═══ Dataset entries

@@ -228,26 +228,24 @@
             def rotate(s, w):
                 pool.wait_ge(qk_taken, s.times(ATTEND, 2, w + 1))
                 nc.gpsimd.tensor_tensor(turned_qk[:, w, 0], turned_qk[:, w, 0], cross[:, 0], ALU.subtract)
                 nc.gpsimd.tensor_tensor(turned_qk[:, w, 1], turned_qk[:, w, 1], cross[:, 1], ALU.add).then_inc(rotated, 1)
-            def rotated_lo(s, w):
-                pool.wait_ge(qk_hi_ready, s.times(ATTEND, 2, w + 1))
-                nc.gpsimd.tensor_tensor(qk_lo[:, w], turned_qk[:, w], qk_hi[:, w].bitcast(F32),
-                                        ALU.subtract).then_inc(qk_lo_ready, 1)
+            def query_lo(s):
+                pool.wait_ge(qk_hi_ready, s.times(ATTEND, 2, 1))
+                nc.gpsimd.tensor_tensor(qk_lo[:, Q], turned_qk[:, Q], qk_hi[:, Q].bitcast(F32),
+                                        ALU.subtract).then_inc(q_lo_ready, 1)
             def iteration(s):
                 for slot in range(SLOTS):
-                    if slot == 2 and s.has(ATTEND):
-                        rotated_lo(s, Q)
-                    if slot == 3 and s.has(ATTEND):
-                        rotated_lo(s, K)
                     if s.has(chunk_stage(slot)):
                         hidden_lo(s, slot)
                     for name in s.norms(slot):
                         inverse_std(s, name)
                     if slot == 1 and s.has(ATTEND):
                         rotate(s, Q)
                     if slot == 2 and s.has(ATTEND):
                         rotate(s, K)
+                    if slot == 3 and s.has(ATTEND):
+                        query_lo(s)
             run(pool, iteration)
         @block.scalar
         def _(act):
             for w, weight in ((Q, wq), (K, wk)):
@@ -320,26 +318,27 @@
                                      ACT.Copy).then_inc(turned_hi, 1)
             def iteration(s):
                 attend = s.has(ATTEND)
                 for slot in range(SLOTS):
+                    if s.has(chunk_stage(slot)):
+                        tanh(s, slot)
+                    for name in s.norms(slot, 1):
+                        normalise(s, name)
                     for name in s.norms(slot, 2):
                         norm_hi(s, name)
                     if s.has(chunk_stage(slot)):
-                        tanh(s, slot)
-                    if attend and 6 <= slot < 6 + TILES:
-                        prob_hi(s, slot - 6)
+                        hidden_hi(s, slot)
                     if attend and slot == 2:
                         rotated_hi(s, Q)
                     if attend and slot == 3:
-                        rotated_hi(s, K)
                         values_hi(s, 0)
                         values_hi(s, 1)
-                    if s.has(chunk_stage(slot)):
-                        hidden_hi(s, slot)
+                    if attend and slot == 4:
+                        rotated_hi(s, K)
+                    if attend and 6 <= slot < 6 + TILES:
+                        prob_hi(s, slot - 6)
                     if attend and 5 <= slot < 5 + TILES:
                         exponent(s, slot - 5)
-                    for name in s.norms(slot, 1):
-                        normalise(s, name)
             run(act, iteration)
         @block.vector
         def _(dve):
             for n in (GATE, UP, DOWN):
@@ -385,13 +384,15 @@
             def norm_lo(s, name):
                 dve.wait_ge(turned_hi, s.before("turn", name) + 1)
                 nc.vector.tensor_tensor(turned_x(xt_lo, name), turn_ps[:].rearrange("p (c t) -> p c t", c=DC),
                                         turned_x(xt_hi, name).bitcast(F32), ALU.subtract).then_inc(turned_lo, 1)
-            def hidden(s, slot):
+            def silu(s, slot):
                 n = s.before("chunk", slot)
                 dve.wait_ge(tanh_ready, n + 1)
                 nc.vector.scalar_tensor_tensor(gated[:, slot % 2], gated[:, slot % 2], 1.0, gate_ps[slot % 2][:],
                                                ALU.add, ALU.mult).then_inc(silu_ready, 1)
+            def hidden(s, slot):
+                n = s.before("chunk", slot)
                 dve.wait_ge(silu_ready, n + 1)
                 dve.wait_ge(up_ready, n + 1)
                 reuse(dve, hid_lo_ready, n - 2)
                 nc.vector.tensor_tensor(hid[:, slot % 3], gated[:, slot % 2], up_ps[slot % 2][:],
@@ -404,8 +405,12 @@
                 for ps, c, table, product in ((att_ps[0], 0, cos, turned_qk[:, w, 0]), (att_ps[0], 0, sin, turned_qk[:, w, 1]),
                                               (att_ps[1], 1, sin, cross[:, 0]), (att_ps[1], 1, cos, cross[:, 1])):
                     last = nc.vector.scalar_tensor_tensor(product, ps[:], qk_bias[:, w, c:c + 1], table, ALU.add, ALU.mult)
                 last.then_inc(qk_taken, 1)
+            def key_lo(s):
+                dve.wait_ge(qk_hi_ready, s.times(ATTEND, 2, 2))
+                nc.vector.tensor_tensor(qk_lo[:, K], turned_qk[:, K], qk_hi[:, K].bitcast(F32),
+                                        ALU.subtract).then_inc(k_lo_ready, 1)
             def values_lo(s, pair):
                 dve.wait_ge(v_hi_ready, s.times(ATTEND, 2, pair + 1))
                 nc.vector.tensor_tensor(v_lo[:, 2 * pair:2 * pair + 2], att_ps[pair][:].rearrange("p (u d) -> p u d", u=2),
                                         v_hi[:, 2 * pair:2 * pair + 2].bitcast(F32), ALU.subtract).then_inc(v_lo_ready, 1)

══════

**What is needed:** The answer must consist of every line from the entries that holds the string "vector".

**Exercise result:**
         @block.vector
                 nc.vector.tensor_tensor(turned_x(xt_lo, name), turn_ps[:].rearrange("p (c t) -> p c t", c=DC),
                 nc.vector.scalar_tensor_tensor(gated[:, slot % 2], gated[:, slot % 2], 1.0, gate_ps[slot % 2][:],
                 nc.vector.tensor_tensor(hid[:, slot % 3], gated[:, slot % 2], up_ps[slot % 2][:],
                     last = nc.vector.scalar_tensor_tensor(product, ps[:], qk_bias[:, w, c:c + 1], table, ALU.add, ALU.mult)
+                nc.vector.tensor_tensor(qk_lo[:, K], turned_qk[:, K], qk_hi[:, K].bitcast(F32),
                 nc.vector.tensor_tensor(v_lo[:, 2 * pair:2 * pair + 2], att_ps[pair][:].rearrange("p (u d) -> p u d", u=2),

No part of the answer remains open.